Hacker News new | ask | show | jobs
by trombonechamp 1577 days ago
Once I needed a single LAPACK function (tridiagonal matrix multiplication) in a C Python extension. I spent an eternity trying to link to LAPACK reliably across platforms until giving up and deciding to implement it myself.

My implementation ended up being about 10 lines of code and ran slightly faster (!!!) than the LAPACK function. (I think this is because LAPACK provided numerical stability for special cases which didn't apply to my use case.)

1 comments

It’s because tridiagonal multiplication doesn’t do enough work to benefit from most of the BLAS techniques discussed here.
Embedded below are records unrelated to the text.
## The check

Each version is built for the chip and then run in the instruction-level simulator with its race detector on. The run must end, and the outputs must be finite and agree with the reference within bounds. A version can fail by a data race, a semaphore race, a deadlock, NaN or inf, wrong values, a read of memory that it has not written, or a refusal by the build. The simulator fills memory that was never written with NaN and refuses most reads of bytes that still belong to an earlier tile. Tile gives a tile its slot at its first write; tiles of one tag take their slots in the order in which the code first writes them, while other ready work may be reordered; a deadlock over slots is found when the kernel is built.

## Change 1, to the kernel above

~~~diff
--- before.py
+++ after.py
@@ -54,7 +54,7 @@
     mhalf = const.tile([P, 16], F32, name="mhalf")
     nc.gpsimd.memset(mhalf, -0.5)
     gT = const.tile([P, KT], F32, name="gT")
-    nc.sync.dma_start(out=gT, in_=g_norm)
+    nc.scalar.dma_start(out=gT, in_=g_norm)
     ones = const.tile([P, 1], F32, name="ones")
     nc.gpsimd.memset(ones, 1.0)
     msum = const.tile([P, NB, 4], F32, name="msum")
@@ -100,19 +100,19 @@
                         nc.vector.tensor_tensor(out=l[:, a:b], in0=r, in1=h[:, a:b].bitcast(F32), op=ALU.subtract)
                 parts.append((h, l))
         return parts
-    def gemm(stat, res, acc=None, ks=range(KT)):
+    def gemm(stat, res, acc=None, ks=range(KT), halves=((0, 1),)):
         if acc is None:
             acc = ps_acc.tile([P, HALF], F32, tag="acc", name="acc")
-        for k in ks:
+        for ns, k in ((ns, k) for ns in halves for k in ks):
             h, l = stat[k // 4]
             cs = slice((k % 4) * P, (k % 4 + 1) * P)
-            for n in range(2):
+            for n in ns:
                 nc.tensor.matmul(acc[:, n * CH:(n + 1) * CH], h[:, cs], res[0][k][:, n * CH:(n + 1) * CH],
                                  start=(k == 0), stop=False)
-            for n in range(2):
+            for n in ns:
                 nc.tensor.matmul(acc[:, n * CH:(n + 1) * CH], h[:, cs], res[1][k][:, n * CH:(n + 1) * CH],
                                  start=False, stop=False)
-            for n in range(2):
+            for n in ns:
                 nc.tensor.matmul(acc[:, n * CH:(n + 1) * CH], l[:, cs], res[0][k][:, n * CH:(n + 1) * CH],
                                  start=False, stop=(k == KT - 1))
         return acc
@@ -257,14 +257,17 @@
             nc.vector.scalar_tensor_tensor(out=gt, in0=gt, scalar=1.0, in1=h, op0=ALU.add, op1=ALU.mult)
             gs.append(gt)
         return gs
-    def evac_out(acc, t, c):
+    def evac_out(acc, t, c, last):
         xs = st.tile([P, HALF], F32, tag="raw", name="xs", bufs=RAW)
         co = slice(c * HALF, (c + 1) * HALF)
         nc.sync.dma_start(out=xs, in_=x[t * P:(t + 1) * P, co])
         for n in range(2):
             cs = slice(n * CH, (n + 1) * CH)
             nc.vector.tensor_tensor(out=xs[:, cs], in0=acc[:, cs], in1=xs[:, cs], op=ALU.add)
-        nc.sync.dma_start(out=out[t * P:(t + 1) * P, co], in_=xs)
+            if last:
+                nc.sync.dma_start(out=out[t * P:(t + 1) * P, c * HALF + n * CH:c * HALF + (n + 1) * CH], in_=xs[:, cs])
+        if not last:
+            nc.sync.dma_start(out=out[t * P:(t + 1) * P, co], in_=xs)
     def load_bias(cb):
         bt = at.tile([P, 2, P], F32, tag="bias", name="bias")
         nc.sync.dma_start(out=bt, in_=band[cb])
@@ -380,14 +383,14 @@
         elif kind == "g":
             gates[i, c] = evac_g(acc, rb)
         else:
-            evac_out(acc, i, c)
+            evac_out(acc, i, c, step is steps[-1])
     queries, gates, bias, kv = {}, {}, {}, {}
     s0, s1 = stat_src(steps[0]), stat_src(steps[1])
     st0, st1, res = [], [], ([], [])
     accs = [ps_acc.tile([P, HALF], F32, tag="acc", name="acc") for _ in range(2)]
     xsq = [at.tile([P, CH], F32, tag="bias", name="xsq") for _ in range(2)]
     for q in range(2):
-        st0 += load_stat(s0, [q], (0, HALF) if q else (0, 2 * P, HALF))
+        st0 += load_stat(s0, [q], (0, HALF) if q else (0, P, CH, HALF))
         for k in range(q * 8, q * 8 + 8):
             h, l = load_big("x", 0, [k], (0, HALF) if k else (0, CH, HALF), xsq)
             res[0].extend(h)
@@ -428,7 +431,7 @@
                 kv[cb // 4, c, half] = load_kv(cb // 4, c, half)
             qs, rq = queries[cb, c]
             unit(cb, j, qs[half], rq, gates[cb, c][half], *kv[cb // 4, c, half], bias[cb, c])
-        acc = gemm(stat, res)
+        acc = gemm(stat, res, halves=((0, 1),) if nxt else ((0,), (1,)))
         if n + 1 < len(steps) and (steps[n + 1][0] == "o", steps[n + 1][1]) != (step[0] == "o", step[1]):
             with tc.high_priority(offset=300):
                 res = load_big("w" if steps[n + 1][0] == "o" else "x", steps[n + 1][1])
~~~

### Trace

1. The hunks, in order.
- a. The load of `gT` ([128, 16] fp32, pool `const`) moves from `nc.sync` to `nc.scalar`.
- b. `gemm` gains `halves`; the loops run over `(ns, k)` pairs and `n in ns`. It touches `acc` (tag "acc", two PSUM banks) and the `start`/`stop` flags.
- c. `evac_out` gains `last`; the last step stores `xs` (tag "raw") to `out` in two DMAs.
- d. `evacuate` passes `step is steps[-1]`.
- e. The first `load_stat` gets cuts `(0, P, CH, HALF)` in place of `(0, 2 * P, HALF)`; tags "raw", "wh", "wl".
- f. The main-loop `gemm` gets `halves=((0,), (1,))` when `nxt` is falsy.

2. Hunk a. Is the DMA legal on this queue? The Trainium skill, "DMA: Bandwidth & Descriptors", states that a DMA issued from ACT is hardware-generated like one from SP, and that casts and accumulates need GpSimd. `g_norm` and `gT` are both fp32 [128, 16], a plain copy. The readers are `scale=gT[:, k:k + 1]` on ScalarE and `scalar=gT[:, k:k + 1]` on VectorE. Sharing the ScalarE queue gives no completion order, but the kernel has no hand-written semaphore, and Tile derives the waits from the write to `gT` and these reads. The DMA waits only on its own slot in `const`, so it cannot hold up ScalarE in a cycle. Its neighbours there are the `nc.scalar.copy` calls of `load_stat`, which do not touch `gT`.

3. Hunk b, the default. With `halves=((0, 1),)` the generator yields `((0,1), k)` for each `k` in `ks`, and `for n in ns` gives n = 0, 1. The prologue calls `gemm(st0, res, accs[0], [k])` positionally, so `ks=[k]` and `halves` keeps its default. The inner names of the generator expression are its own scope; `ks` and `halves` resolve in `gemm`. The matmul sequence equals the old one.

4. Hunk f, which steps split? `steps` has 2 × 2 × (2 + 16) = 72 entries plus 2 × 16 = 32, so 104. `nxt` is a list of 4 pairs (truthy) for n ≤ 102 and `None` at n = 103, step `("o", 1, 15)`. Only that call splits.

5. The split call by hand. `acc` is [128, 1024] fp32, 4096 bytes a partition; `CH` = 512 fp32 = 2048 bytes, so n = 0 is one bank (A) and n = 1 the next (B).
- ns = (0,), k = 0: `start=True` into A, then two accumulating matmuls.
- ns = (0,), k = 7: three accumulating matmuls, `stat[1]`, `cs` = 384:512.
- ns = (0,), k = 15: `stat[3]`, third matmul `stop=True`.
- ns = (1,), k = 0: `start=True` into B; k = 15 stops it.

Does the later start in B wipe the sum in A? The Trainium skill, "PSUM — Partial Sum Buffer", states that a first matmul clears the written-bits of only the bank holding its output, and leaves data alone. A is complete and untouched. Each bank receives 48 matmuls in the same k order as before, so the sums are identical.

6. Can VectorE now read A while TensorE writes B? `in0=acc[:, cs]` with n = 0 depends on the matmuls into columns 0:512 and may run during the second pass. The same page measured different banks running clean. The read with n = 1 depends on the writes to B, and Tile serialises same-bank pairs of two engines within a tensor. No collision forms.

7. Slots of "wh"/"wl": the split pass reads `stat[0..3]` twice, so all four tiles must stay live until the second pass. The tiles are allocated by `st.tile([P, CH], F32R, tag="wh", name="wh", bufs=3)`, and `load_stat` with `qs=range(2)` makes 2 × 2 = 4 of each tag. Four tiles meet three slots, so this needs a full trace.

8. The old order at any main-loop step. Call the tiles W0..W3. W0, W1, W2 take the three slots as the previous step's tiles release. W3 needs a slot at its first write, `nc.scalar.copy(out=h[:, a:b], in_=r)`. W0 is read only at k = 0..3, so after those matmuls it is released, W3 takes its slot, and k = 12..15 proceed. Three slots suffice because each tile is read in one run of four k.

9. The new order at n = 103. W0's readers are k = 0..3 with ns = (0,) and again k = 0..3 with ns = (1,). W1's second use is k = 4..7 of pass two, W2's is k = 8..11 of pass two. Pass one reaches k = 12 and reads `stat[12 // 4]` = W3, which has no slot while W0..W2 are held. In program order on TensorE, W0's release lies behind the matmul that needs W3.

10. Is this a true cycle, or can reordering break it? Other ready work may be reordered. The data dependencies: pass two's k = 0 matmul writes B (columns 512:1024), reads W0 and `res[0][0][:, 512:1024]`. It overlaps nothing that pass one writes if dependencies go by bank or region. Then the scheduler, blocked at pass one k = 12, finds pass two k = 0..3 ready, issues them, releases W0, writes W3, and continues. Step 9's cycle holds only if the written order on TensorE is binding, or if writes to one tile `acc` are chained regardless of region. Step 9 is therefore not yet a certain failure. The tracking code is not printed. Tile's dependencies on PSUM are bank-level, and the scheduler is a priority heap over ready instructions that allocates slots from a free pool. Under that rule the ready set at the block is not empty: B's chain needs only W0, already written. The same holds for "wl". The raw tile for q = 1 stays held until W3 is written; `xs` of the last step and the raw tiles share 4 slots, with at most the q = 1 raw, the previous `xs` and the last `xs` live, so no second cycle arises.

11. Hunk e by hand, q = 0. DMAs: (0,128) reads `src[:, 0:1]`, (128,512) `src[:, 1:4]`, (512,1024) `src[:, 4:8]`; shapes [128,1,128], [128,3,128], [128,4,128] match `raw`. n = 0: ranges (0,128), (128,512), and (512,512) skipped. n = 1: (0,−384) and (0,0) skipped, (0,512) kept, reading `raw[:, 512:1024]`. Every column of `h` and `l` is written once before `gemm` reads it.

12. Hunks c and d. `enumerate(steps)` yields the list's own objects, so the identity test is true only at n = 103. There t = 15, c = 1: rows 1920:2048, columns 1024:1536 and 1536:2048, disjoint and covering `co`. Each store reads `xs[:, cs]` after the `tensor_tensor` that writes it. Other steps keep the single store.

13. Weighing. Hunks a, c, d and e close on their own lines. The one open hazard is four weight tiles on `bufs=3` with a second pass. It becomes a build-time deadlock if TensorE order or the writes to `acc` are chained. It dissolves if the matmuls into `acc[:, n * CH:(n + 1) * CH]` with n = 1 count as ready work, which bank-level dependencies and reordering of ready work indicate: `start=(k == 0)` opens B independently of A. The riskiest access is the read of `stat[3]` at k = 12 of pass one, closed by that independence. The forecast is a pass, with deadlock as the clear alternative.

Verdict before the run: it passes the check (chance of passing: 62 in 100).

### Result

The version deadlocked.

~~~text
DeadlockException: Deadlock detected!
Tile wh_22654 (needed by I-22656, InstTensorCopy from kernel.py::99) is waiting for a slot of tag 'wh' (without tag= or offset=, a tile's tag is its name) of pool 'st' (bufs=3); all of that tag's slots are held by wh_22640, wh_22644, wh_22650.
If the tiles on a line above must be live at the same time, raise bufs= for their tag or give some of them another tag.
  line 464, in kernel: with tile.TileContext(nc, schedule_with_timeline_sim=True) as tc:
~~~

You can’t do non-trivial vectorization or cache blocking or threading because there simply isn’t very much work to be done unless your matrix is enormous, so a lot of BLAS implementations will basically just use scalar code for this operation.
That said, it _is_ optimizable, it's just that:

- the gains are the sort of typical 2-8x speed improvements from vectorization, not the multiple-orders-of-magnitude gains that you can get on dense GEMM.

- the absolute number of flops performed is O(n^2) rather than O(n^3) for GEMM, so even if you could make tridiagonal operations infinitely fast, that optimization effort would be better spent on even small speedups to the O(n^3) work that probably comprises other parts of your algorithm.